(EXERCISE MATERIALS):

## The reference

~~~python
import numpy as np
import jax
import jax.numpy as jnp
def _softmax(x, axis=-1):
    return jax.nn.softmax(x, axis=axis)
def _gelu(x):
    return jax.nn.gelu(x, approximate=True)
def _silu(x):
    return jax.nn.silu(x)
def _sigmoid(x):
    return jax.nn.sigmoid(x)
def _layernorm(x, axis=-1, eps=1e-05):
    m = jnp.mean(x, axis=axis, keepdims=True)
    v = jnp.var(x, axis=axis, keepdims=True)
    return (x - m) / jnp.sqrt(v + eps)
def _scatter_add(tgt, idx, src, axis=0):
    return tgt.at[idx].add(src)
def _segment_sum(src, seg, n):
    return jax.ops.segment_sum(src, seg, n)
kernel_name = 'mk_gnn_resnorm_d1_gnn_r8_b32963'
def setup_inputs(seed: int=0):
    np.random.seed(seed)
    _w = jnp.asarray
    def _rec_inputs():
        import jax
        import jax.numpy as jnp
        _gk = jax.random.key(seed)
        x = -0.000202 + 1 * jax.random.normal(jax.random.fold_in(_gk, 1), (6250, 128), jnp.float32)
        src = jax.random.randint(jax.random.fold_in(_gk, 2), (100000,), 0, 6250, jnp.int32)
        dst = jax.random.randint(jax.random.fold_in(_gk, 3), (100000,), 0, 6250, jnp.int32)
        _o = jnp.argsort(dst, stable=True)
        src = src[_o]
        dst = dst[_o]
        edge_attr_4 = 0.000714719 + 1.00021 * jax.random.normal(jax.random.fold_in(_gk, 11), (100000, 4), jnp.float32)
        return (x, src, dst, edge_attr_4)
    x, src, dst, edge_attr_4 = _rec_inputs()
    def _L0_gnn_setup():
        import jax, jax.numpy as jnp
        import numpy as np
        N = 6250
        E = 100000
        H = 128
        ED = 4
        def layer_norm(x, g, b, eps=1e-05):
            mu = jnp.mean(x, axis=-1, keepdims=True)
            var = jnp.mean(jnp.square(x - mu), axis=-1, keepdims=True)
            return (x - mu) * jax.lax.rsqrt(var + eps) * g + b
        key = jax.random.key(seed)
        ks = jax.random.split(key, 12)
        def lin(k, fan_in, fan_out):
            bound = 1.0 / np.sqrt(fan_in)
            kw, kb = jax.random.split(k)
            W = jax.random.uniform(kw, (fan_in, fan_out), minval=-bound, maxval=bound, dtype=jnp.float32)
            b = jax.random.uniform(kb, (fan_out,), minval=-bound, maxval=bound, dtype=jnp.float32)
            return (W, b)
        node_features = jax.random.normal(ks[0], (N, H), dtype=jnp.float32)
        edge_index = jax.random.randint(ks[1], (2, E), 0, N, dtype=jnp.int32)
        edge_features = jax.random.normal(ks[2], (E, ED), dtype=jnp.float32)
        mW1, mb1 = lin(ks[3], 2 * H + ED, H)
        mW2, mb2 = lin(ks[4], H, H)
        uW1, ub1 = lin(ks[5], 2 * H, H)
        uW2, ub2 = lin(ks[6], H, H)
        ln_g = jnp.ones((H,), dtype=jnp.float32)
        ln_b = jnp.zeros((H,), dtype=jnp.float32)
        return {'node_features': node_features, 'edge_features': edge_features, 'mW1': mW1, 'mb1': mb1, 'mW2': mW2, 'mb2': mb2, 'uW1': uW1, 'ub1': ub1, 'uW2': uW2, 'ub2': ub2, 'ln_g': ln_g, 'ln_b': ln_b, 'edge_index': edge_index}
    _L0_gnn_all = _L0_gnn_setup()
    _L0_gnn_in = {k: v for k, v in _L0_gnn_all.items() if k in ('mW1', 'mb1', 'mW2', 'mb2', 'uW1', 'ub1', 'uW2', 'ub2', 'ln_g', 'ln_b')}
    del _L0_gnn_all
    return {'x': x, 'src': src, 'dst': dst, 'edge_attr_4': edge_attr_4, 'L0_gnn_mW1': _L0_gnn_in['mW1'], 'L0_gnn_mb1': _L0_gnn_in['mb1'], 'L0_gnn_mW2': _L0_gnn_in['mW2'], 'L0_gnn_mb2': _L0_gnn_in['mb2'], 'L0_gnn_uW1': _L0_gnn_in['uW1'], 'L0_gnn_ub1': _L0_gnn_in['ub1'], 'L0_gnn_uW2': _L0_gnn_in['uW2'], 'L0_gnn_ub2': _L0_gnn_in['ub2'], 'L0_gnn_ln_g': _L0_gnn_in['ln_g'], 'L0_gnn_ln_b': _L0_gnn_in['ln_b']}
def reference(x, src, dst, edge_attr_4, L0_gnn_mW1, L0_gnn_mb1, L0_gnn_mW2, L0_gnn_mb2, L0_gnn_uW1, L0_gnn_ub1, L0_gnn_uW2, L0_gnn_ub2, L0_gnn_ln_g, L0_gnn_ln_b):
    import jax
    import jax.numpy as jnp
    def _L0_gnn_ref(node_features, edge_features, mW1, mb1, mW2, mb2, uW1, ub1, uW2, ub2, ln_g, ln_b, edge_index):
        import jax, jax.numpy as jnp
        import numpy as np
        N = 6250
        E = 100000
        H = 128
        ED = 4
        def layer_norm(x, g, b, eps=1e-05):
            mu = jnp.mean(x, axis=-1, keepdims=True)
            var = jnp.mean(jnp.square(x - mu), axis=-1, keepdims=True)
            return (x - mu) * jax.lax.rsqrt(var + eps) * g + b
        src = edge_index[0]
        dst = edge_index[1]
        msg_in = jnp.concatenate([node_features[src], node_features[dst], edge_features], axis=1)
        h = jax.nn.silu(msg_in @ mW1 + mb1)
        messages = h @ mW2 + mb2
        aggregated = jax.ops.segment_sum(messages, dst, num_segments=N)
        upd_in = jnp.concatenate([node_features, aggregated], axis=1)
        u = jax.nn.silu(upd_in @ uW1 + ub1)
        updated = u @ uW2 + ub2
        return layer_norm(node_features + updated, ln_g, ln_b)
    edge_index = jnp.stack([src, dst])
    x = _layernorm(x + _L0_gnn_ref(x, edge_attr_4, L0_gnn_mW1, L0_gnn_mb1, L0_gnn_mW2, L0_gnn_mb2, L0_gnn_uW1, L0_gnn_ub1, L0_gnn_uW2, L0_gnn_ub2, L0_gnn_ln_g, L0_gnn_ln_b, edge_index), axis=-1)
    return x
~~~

(PROBLEM STATEMENT): What you return must match the records exactly, line for line.

(ANSWER TO THIS TASK):
## The reference

~~~python
import numpy as np
import jax
import jax.numpy as jnp
def _softmax(x, axis=-1):
    return jax.nn.softmax(x, axis=axis)
def _gelu(x):
    return jax.nn.gelu(x, approximate=True)
def _silu(x):
    return jax.nn.silu(x)
def _sigmoid(x):
    return jax.nn.sigmoid(x)
def _layernorm(x, axis=-1, eps=1e-05):
    m = jnp.mean(x, axis=axis, keepdims=True)
    v = jnp.var(x, axis=axis, keepdims=True)
    return (x - m) / jnp.sqrt(v + eps)
def _scatter_add(tgt, idx, src, axis=0):
    return tgt.at[idx].add(src)
def _segment_sum(src, seg, n):
    return jax.ops.segment_sum(src, seg, n)
kernel_name = 'mk_gnn_resnorm_d1_gnn_r8_b32963'
def setup_inputs(seed: int=0):
    np.random.seed(seed)
    _w = jnp.asarray
    def _rec_inputs():
        import jax
        import jax.numpy as jnp
        _gk = jax.random.key(seed)
        x = -0.000202 + 1 * jax.random.normal(jax.random.fold_in(_gk, 1), (6250, 128), jnp.float32)
        src = jax.random.randint(jax.random.fold_in(_gk, 2), (100000,), 0, 6250, jnp.int32)
        dst = jax.random.randint(jax.random.fold_in(_gk, 3), (100000,), 0, 6250, jnp.int32)
        _o = jnp.argsort(dst, stable=True)
        src = src[_o]
        dst = dst[_o]
        edge_attr_4 = 0.000714719 + 1.00021 * jax.random.normal(jax.random.fold_in(_gk, 11), (100000, 4), jnp.float32)
        return (x, src, dst, edge_attr_4)
    x, src, dst, edge_attr_4 = _rec_inputs()
    def _L0_gnn_setup():
        import jax, jax.numpy as jnp
        import numpy as np
        N = 6250
        E = 100000
        H = 128
        ED = 4
        def layer_norm(x, g, b, eps=1e-05):
            mu = jnp.mean(x, axis=-1, keepdims=True)
            var = jnp.mean(jnp.square(x - mu), axis=-1, keepdims=True)
            return (x - mu) * jax.lax.rsqrt(var + eps) * g + b
        key = jax.random.key(seed)
        ks = jax.random.split(key, 12)
        def lin(k, fan_in, fan_out):
            bound = 1.0 / np.sqrt(fan_in)
            kw, kb = jax.random.split(k)
            W = jax.random.uniform(kw, (fan_in, fan_out), minval=-bound, maxval=bound, dtype=jnp.float32)
            b = jax.random.uniform(kb, (fan_out,), minval=-bound, maxval=bound, dtype=jnp.float32)
            return (W, b)
        node_features = jax.random.normal(ks[0], (N, H), dtype=jnp.float32)
        edge_index = jax.random.randint(ks[1], (2, E), 0, N, dtype=jnp.int32)
        edge_features = jax.random.normal(ks[2], (E, ED), dtype=jnp.float32)
        mW1, mb1 = lin(ks[3], 2 * H + ED, H)
        mW2, mb2 = lin(ks[4], H, H)
        uW1, ub1 = lin(ks[5], 2 * H, H)
        uW2, ub2 = lin(ks[6], H, H)
        ln_g = jnp.ones((H,), dtype=jnp.float32)
        ln_b = jnp.zeros((H,), dtype=jnp.float32)
        return {'node_features': node_features, 'edge_features': edge_features, 'mW1': mW1, 'mb1': mb1, 'mW2': mW2, 'mb2': mb2, 'uW1': uW1, 'ub1': ub1, 'uW2': uW2, 'ub2': ub2, 'ln_g': ln_g, 'ln_b': ln_b, 'edge_index': edge_index}
    _L0_gnn_all = _L0_gnn_setup()
    _L0_gnn_in = {k: v for k, v in _L0_gnn_all.items() if k in ('mW1', 'mb1', 'mW2', 'mb2', 'uW1', 'ub1', 'uW2', 'ub2', 'ln_g', 'ln_b')}
    del _L0_gnn_all
    return {'x': x, 'src': src, 'dst': dst, 'edge_attr_4': edge_attr_4, 'L0_gnn_mW1': _L0_gnn_in['mW1'], 'L0_gnn_mb1': _L0_gnn_in['mb1'], 'L0_gnn_mW2': _L0_gnn_in['mW2'], 'L0_gnn_mb2': _L0_gnn_in['mb2'], 'L0_gnn_uW1': _L0_gnn_in['uW1'], 'L0_gnn_ub1': _L0_gnn_in['ub1'], 'L0_gnn_uW2': _L0_gnn_in['uW2'], 'L0_gnn_ub2': _L0_gnn_in['ub2'], 'L0_gnn_ln_g': _L0_gnn_in['ln_g'], 'L0_gnn_ln_b': _L0_gnn_in['ln_b']}
def reference(x, src, dst, edge_attr_4, L0_gnn_mW1, L0_gnn_mb1, L0_gnn_mW2, L0_gnn_mb2, L0_gnn_uW1, L0_gnn_ub1, L0_gnn_uW2, L0_gnn_ub2, L0_gnn_ln_g, L0_gnn_ln_b):
    import jax
    import jax.numpy as jnp
    def _L0_gnn_ref(node_features, edge_features, mW1, mb1, mW2, mb2, uW1, ub1, uW2, ub2, ln_g, ln_b, edge_index):
        import jax, jax.numpy as jnp
        import numpy as np
        N = 6250
        E = 100000
        H = 128
        ED = 4
        def layer_norm(x, g, b, eps=1e-05):
            mu = jnp.mean(x, axis=-1, keepdims=True)
            var = jnp.mean(jnp.square(x - mu), axis=-1, keepdims=True)
            return (x - mu) * jax.lax.rsqrt(var + eps) * g + b
        src = edge_index[0]
        dst = edge_index[1]
        msg_in = jnp.concatenate([node_features[src], node_features[dst], edge_features], axis=1)
        h = jax.nn.silu(msg_in @ mW1 + mb1)
        messages = h @ mW2 + mb2
        aggregated = jax.ops.segment_sum(messages, dst, num_segments=N)
        upd_in = jnp.concatenate([node_features, aggregated], axis=1)
        u = jax.nn.silu(upd_in @ uW1 + ub1)
        updated = u @ uW2 + ub2
        return layer_norm(node_features + updated, ln_g, ln_b)
    edge_index = jnp.stack([src, dst])
    x = _layernorm(x + _L0_gnn_ref(x, edge_attr_4, L0_gnn_mW1, L0_gnn_mb1, L0_gnn_mW2, L0_gnn_mb2, L0_gnn_uW1, L0_gnn_ub1, L0_gnn_uW2, L0_gnn_ub2, L0_gnn_ln_g, L0_gnn_ln_b, edge_index), axis=-1)
    return x
~~~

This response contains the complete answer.